School of Tourism host two events as part of the ESRC Festival of Social Science

Last week Debbie Sadd and Richard Shipway hosted events as part of the Economic and Social Research Council’s (ESRC) Festival of Social Science.

For Debbie’s event she invited pupils from three Dorset schools to come and debate the legacy of the London 2012: Olympics.

The students from Poole Grammar School, Budmouth College and Brockenhurst College visited Bournemouth University on Monday, and used a digital interactive tool to vote on questions including whether they believe the London 2012 Olympic Games were worth it, and if they think the Games will increase participation in sports.

They then heard presentations about the London 2012 Olympic Games and their potential legacy from speakers including Nigel Reed, from the Weymouth and Portland Chamber of Commerce – where Olympic sailing events took place – who spoke about the costs and benefits of the Games to the town.

Ian Jones, Community, Culture and Sport Manager at BU, told the pupils that the Olympics had led to a cycling club being established at the university with more than 250 active members, while BU graduate James Lee – who now works for GB Rowing – said more women had been inspired to take up the sport.

But they also heard that major sports events do not generally lead to an increase in sports participation, and different sporting governing bodies were now competing for extra funding.

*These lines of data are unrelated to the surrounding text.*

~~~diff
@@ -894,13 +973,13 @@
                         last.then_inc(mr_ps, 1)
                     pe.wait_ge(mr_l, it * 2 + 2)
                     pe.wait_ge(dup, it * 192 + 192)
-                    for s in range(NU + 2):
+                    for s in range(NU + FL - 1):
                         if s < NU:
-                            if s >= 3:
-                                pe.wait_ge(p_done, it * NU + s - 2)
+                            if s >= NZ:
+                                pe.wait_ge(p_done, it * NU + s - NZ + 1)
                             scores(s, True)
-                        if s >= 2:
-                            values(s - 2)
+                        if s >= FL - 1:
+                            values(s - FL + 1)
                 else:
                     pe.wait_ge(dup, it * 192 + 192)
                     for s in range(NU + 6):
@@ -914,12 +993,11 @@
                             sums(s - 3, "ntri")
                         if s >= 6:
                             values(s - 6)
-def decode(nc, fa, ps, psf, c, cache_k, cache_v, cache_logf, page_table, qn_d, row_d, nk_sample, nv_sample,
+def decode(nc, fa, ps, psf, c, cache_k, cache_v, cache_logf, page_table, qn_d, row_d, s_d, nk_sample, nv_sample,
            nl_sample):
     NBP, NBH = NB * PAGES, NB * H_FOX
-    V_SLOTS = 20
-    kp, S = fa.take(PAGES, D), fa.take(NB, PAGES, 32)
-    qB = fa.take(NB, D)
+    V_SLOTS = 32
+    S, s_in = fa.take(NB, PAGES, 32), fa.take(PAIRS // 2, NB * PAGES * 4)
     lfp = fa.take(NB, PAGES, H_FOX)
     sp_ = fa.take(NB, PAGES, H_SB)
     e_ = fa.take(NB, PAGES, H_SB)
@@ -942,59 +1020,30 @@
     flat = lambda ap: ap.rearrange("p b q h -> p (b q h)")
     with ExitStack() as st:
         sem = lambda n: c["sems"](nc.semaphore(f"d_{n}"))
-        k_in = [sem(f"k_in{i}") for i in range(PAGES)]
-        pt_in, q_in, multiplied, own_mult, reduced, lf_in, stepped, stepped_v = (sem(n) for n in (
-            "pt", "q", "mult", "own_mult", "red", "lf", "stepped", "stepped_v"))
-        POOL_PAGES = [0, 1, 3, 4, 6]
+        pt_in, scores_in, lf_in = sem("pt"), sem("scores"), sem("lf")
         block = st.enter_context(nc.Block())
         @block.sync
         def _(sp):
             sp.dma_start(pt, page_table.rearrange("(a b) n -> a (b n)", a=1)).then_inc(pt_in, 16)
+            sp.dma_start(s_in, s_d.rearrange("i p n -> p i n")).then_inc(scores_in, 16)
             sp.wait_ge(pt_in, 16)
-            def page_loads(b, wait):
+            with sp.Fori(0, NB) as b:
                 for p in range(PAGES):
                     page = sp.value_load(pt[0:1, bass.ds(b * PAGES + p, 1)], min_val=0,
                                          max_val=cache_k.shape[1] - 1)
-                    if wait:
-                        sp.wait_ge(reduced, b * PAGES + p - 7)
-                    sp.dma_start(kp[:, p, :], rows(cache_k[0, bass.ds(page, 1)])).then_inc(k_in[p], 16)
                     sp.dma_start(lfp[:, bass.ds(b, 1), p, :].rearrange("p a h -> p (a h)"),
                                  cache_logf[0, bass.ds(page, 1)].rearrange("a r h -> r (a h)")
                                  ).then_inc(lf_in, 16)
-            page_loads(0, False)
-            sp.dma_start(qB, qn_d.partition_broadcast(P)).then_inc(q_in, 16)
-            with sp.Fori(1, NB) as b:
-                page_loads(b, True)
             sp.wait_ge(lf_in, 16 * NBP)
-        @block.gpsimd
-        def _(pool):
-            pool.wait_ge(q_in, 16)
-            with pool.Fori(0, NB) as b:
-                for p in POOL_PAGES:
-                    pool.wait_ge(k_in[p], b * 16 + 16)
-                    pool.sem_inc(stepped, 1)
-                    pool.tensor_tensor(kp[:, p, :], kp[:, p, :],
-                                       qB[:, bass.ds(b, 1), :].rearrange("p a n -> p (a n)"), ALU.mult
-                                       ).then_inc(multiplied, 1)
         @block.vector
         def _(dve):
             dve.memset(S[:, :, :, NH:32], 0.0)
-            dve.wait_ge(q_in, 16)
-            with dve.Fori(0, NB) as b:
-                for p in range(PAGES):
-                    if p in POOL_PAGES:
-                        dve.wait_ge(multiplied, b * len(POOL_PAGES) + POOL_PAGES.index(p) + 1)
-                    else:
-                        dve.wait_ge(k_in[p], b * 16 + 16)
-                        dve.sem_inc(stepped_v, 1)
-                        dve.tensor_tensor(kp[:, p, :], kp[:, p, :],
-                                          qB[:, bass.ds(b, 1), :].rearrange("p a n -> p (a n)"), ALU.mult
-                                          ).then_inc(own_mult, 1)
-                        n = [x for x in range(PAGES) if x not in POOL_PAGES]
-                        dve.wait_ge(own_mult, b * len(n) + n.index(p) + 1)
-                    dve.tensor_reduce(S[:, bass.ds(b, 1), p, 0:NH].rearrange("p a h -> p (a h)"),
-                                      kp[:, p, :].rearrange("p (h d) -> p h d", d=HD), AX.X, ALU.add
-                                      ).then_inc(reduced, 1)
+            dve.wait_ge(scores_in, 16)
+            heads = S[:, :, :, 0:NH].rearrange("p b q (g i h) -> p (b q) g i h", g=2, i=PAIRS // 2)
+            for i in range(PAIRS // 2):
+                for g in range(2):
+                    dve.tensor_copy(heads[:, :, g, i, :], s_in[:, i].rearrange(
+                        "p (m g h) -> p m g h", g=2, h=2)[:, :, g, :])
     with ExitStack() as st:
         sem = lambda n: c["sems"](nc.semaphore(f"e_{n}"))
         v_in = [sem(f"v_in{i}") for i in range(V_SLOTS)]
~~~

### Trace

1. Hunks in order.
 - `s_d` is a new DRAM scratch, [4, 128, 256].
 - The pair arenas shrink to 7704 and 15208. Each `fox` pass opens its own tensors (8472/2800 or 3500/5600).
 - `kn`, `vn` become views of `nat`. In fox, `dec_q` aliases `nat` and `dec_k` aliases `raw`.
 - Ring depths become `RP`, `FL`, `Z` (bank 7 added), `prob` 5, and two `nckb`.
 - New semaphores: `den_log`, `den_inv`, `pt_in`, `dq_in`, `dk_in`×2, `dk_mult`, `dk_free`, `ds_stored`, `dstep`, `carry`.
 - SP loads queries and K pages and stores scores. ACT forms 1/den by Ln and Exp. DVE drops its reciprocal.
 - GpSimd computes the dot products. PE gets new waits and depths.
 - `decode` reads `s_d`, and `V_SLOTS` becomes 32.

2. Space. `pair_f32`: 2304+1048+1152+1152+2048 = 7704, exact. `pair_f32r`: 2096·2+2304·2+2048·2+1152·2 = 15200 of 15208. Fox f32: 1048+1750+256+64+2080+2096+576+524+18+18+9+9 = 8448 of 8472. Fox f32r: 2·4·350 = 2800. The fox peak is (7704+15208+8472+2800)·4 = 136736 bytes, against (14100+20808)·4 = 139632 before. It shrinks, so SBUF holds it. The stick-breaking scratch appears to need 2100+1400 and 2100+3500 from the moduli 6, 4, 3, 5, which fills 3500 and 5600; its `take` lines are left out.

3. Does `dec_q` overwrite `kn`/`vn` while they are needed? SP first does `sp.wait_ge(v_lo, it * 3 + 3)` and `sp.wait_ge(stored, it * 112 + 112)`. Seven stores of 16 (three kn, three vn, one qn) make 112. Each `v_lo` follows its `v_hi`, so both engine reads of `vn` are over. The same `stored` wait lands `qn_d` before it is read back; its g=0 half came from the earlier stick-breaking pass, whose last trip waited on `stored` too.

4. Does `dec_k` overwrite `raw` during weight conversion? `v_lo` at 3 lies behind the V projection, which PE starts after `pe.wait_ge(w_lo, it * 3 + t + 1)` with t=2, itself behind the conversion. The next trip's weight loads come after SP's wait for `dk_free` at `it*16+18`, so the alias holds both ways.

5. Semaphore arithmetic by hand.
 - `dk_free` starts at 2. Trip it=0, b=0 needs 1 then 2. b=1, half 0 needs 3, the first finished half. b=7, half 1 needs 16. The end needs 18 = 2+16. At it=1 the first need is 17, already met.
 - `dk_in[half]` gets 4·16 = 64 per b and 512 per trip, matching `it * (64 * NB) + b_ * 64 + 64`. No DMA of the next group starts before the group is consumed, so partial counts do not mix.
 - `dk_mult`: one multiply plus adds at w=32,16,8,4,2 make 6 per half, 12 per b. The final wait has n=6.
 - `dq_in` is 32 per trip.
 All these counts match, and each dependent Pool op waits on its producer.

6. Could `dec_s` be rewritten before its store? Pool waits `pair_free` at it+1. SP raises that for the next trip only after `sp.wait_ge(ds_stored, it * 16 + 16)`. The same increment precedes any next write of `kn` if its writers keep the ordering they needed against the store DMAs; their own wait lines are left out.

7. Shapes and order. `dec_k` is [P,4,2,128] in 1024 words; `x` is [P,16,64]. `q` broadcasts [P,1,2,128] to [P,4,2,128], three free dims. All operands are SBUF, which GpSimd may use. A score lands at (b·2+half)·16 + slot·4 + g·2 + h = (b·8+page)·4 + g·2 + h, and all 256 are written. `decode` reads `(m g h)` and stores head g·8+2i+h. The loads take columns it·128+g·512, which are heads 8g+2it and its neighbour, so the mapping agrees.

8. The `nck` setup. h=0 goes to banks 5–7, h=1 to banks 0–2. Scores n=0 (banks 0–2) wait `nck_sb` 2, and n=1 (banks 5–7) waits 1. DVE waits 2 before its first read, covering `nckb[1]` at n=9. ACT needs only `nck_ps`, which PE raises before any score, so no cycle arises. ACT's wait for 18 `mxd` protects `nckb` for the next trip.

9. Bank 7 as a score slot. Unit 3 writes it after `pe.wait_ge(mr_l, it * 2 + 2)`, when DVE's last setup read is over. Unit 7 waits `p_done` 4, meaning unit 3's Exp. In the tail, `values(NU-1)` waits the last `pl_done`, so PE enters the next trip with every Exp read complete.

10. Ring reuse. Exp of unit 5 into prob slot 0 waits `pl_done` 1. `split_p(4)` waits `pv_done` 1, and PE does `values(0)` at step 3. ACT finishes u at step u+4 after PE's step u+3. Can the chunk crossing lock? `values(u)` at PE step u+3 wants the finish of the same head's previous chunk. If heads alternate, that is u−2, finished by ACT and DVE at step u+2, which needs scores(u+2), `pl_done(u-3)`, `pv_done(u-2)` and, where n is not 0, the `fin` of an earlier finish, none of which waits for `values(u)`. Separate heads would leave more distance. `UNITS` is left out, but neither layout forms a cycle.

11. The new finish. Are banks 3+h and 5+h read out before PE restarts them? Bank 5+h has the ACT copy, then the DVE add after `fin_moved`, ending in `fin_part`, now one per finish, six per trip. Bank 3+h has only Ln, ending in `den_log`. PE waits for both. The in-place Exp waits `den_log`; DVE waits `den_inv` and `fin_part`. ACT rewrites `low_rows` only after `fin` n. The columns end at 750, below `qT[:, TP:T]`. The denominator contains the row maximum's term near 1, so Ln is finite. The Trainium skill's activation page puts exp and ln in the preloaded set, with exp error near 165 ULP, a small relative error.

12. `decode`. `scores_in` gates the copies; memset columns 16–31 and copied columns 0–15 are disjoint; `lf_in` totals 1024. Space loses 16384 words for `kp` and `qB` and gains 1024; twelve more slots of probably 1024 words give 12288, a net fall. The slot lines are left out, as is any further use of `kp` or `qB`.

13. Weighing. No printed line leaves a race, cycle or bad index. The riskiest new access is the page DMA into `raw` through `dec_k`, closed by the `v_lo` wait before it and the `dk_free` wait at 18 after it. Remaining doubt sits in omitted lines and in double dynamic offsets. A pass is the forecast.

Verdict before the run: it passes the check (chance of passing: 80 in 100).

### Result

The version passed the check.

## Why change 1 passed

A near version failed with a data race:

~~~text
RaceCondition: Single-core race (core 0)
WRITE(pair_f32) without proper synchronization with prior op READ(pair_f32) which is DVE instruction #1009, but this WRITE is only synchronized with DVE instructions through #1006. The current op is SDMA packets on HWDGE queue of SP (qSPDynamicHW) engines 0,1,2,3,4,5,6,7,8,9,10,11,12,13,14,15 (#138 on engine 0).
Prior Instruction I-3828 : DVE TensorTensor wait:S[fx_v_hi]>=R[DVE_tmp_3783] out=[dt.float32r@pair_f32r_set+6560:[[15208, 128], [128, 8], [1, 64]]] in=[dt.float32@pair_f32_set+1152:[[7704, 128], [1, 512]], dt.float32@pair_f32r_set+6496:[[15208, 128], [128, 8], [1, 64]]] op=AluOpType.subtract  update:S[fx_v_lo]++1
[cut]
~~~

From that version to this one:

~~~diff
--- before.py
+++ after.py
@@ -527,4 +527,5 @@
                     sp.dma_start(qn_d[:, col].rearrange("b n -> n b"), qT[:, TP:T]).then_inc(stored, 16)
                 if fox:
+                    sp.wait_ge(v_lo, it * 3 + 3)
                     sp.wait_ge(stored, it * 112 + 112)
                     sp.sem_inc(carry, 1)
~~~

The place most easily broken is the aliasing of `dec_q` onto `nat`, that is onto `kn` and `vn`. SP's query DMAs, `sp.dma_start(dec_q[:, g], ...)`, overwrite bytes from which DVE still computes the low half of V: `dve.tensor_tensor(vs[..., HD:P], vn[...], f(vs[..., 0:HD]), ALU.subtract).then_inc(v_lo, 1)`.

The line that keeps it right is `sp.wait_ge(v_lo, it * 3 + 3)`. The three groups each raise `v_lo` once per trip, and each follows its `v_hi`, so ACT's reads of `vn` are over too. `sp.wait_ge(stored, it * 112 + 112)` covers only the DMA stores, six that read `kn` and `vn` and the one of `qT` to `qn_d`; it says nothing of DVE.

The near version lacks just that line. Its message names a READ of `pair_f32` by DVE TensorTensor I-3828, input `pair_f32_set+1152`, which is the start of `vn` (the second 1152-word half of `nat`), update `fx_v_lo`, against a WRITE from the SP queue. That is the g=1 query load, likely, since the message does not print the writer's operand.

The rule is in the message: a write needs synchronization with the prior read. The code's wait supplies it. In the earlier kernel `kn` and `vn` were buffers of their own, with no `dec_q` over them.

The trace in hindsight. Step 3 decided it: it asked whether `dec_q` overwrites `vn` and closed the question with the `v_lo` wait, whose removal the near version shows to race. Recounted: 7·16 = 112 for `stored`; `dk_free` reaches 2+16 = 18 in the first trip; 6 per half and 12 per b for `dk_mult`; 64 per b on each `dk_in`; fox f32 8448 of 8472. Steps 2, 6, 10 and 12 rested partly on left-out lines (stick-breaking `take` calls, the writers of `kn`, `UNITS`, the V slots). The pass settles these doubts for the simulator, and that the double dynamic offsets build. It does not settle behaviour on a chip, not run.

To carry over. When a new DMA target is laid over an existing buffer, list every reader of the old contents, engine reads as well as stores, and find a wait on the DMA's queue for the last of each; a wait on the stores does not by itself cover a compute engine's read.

The pupils then voted again, to see if their opinions of the Games had been altered by what they had heard.

Teacher Jo Ray had brought her AS Level PE Group from Budmouth College, in Weymouth.

She said that the event had been particularly useful as Olympic history and legacy is part of the A Level syllabus.

She said: “Everything we have heard is really key as part of the syllabus. I personally found it really interesting and I imagine the pupils will reflect back on the event and realise they learnt a lot.”

She added: “It is a fantastic opportunity to share knowledge with the university and it’s brilliant for us to come along to an event like this.”

Debbie, who was an Olympic torchbearer when it came through Dorset, added: “What they knew before they came here was what they picked up on TV and in newspapers, but we wanted them to see it was about more than winning gold medals.

“We want them to question more in the future and read more deeply into things and think about the different sides of the stories when it is something this big.

“It will be them who are affected in the future, so we want them to be able to question and ask about what the Olympic legacy will mean for them.”

Richard Shipway’s ESRC event took place on Friday and was also about the London 2012 Olympic legacy. “Going for Gold: Leveraging Post Olympic Tourism Legacies” investigated the potential for the London Olympics to generate tourism benefits after the hosting of the Games.

The event incorporated the experiences of both academics and industry practitioners involved in the 2012 Games and other global mega events. The first session of the workshop featured key speakers including Chris Foy (Visit Britain); Philip Evans (Visit England), and Tom Jenkins from the European Tour Operators Association (ETOA).

This was followed by a second, academically grounded session featuring Professor Mike Weed (Canterbury Christchurch University); Dr Nancy Stevenson (University of Westminster) and Professor Adam Blake (Bournemouth University).  The day concluded with an audience debate on how best to leverage post-Olympic tourism legacies in the post 2012 era.

This workshop will form the basis of a proposed future agenda for research and public engagement linked to post Olympic tourism and will shortly be followed by a briefing paper that will support and inform future policy and practice linked to the tourism dimension of international sports events

Both events were a huge success and massive congratulations go to both Debbie and Richard on their events.